■ EXERCISE PROMPT ■
Report each line of the listing that carries the word "ones".

■ DATA SUPPLIED ■
--------

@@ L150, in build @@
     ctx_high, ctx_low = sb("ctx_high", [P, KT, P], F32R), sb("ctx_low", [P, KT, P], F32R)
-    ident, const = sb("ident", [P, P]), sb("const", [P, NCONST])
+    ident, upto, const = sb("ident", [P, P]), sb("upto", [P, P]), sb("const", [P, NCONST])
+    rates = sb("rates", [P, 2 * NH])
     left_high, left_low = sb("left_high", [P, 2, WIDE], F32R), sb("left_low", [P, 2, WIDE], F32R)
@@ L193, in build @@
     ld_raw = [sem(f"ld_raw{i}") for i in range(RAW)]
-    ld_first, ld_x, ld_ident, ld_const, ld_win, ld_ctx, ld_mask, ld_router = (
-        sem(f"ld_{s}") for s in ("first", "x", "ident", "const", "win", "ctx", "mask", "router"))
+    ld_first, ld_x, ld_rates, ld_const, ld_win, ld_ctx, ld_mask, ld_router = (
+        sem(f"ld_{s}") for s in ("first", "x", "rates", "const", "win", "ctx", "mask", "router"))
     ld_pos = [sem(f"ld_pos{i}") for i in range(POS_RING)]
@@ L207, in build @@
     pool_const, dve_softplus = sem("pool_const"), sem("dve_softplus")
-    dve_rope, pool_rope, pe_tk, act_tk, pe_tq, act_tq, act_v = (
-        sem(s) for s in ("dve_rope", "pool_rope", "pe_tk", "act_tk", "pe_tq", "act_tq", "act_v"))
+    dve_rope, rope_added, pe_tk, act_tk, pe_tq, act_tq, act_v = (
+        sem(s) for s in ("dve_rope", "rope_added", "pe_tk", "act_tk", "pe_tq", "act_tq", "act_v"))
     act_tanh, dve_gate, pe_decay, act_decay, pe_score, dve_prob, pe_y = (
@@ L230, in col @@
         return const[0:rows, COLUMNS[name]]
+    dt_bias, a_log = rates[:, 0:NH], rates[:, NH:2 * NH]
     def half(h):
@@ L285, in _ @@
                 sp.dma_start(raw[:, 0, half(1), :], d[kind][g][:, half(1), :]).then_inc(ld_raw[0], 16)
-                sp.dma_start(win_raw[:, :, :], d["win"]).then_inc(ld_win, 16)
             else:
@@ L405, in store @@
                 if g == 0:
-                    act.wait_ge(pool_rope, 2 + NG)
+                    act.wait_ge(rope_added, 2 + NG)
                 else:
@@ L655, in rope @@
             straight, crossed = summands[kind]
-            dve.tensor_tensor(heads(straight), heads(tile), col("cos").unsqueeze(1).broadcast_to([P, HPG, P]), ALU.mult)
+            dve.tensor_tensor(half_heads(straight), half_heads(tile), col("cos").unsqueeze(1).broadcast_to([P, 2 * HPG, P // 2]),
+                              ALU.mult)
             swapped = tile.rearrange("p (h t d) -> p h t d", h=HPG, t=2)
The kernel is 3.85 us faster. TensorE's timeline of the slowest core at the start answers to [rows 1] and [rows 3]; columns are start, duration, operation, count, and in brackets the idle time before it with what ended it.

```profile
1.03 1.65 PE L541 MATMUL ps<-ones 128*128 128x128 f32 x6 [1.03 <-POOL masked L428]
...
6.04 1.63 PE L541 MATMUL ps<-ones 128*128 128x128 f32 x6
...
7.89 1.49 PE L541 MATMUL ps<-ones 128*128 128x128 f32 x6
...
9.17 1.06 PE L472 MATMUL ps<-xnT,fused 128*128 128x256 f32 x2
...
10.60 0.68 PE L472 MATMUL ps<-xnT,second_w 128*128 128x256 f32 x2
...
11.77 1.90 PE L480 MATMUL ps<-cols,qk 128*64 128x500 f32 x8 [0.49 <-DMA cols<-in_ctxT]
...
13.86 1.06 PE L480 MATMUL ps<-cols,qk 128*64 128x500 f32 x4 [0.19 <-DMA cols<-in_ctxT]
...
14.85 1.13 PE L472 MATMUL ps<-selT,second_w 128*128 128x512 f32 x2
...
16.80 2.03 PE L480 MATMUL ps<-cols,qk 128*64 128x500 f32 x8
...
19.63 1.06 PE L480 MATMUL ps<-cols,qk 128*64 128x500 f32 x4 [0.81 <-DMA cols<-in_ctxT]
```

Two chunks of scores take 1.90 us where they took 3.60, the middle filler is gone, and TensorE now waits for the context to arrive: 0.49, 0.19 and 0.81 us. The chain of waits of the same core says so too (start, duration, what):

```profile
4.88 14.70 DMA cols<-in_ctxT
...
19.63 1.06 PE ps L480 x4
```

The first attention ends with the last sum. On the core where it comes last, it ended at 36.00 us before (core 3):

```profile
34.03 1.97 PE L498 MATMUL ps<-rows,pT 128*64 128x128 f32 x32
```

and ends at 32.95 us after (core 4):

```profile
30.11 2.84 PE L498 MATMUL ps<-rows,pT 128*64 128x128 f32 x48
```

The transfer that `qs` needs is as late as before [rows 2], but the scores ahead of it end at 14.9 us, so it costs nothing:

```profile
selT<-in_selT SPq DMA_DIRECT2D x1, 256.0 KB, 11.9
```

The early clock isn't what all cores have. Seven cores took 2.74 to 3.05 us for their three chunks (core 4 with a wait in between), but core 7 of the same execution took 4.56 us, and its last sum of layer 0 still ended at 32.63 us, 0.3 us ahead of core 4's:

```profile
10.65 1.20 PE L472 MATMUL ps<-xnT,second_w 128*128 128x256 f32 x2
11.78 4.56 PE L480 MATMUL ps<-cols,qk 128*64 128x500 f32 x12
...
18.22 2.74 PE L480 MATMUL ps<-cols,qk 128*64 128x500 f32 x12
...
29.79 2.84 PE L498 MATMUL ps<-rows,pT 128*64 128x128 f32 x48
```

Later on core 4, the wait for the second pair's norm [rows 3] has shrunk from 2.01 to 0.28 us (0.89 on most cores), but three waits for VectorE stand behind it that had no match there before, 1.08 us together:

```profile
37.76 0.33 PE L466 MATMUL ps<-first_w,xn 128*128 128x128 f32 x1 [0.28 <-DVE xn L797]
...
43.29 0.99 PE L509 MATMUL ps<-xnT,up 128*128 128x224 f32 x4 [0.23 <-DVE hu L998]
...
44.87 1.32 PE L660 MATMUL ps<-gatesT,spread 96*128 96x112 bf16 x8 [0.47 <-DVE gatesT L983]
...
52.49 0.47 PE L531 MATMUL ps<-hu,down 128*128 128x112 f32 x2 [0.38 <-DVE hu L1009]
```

--------

■ SOLUTION ■
1.03 1.65 PE L541 MATMUL ps<-ones 128*128 128x128 f32 x6 [1.03 <-POOL masked L428]
6.04 1.63 PE L541 MATMUL ps<-ones 128*128 128x128 f32 x6
7.89 1.49 PE L541 MATMUL ps<-ones 128*128 128x128 f32 x6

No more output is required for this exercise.